▸ Records for the exercise:
********************

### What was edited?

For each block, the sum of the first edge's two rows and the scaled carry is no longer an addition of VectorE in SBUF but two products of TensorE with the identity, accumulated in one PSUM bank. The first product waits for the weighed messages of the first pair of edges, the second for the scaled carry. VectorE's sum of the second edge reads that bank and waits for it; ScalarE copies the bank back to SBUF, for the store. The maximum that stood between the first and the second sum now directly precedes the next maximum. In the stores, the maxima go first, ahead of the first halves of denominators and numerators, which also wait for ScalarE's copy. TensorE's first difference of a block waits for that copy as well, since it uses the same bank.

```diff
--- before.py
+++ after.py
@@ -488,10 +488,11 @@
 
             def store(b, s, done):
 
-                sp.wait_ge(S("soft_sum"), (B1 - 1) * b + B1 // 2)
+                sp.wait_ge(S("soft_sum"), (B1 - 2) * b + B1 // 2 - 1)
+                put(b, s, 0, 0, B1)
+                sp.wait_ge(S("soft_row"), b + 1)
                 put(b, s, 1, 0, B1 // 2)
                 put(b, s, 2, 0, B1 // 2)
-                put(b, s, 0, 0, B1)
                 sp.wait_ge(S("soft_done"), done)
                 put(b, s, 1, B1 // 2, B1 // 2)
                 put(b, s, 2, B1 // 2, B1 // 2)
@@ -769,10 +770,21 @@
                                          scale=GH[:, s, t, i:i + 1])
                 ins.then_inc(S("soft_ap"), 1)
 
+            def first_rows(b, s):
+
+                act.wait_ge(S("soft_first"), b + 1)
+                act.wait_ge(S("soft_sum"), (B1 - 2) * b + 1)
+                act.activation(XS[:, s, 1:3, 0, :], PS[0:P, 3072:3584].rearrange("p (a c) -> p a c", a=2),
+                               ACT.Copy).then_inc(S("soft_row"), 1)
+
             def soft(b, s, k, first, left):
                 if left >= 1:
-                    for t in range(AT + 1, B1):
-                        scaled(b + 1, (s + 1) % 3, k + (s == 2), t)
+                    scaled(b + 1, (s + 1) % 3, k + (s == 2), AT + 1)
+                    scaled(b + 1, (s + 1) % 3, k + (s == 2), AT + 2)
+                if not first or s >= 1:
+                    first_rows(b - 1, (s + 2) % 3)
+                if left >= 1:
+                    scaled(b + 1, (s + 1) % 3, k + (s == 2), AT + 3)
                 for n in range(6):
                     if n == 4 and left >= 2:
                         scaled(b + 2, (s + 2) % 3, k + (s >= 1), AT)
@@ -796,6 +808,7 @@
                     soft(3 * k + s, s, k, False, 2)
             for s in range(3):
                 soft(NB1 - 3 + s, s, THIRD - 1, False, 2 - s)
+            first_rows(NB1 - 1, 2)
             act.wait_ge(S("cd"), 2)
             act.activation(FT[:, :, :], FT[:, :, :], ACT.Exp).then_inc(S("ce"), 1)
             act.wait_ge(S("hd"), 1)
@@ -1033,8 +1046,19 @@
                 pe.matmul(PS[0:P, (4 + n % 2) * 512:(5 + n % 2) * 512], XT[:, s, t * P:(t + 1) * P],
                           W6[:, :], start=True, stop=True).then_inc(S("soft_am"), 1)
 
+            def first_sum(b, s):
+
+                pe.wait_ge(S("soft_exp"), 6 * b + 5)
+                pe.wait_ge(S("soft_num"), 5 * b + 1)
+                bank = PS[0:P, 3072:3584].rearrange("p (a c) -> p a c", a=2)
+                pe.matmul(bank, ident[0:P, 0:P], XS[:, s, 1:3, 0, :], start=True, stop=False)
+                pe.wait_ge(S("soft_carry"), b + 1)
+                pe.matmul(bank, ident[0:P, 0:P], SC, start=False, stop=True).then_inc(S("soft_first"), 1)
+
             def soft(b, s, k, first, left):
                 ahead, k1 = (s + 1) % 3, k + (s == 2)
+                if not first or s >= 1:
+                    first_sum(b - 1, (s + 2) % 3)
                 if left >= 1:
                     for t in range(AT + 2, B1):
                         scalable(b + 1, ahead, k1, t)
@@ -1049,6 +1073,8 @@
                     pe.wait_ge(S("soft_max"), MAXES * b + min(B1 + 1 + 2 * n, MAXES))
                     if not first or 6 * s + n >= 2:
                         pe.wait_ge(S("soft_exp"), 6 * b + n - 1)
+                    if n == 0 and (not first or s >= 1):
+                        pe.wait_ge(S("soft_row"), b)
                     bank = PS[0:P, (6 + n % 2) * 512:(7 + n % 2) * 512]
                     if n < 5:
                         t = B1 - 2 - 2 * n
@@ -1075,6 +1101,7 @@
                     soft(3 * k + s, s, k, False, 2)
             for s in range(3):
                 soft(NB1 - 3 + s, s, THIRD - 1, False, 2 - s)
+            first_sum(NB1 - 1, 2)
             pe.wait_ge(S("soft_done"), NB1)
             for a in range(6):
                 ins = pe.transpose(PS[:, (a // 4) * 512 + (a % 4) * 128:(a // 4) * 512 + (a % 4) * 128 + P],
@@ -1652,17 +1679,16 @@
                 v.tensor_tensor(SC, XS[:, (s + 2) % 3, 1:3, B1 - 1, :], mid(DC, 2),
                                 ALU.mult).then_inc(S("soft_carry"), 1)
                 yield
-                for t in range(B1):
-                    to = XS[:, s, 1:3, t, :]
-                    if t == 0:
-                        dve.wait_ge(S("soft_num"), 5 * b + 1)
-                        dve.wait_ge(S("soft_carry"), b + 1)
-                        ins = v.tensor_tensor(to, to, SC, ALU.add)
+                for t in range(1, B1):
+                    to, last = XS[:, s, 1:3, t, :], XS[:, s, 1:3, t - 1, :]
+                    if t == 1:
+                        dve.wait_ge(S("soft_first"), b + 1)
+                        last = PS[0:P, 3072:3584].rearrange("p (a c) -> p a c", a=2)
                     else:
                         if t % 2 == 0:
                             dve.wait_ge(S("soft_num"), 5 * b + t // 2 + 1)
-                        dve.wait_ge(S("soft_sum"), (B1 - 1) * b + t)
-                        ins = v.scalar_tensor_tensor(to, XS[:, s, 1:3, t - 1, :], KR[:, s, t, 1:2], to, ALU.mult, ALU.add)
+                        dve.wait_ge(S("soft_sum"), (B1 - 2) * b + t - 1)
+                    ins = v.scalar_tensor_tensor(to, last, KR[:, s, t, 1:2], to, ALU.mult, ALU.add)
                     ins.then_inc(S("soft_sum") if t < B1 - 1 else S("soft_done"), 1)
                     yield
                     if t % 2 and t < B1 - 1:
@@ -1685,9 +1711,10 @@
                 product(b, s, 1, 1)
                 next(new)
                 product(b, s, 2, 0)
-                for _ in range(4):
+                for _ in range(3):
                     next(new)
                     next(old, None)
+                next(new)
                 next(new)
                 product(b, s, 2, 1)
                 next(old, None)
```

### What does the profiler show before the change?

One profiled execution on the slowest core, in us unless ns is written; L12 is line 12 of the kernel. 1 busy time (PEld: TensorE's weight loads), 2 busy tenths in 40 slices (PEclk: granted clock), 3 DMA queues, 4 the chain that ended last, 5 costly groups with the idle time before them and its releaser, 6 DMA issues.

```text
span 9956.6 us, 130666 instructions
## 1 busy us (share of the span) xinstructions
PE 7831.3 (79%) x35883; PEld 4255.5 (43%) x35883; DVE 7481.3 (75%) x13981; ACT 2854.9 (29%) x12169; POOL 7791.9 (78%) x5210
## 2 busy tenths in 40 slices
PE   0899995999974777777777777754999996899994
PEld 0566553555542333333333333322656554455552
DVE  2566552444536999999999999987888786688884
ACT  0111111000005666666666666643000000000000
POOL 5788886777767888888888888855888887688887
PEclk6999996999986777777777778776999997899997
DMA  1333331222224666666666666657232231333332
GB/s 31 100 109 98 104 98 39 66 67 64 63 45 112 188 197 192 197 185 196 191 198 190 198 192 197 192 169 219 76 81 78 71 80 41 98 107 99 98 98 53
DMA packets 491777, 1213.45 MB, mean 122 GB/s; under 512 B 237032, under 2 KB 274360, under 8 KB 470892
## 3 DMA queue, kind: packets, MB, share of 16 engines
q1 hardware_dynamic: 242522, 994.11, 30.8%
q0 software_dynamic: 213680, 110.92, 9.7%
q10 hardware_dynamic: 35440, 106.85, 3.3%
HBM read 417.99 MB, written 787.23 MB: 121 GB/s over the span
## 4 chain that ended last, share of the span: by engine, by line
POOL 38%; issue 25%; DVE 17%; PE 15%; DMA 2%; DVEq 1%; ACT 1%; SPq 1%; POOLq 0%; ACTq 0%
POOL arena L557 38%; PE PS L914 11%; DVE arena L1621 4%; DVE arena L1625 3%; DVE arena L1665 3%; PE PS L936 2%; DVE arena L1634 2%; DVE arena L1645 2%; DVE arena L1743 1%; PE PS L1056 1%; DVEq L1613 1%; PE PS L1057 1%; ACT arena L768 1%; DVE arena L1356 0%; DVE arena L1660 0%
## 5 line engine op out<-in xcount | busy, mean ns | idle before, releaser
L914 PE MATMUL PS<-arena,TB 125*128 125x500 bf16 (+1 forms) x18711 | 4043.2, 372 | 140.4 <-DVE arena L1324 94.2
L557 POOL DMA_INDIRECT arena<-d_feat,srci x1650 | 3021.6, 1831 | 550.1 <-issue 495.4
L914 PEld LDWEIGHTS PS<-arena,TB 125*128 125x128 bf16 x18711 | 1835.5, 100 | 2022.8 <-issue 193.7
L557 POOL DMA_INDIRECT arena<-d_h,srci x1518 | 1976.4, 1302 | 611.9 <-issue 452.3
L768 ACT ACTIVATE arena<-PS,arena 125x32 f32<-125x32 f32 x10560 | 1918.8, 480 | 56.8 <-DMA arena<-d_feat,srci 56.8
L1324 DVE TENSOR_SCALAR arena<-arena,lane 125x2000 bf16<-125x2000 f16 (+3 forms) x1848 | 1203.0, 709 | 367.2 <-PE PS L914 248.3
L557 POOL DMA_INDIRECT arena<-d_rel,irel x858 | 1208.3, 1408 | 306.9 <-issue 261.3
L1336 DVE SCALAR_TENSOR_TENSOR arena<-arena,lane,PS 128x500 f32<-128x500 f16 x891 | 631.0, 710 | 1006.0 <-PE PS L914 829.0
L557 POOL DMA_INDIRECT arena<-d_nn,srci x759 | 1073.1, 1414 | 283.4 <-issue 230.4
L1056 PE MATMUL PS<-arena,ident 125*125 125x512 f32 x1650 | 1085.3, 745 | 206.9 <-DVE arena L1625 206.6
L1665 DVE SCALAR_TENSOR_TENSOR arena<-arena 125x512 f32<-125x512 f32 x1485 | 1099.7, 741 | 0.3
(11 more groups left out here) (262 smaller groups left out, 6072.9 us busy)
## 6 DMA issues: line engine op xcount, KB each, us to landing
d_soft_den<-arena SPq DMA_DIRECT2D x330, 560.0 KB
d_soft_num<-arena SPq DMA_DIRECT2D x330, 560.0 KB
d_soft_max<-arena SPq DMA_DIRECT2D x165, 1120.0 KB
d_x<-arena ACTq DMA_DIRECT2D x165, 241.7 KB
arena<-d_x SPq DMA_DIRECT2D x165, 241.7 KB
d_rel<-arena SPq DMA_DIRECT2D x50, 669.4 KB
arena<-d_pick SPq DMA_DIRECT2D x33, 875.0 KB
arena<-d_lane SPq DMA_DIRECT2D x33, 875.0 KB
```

********************

▸ Task item:
The lines you need are those holding the word "scaled"; copy each of them from the material above.

▸ Finished task:
For each block, the sum of the first edge's two rows and the scaled carry is no longer an addition of VectorE in SBUF but two products of TensorE with the identity, accumulated in one PSUM bank. The first product waits for the weighed messages of the first pair of edges, the second for the scaled carry. VectorE's sum of the second edge reads that bank and waits for it; ScalarE copies the bank back to SBUF, for the store. The maximum that stood between the first and the second sum now directly precedes the next maximum. In the stores, the maxima go first, ahead of the first halves of denominators and numerators, which also wait for ScalarE's copy. TensorE's first difference of a block waits for that copy as well, since it uses the same bank.
-                        scaled(b + 1, (s + 1) % 3, k + (s == 2), t)
+                    scaled(b + 1, (s + 1) % 3, k + (s == 2), AT + 1)
+                    scaled(b + 1, (s + 1) % 3, k + (s == 2), AT + 2)
+                    scaled(b + 1, (s + 1) % 3, k + (s == 2), AT + 3)
                         scaled(b + 2, (s + 2) % 3, k + (s >= 1), AT)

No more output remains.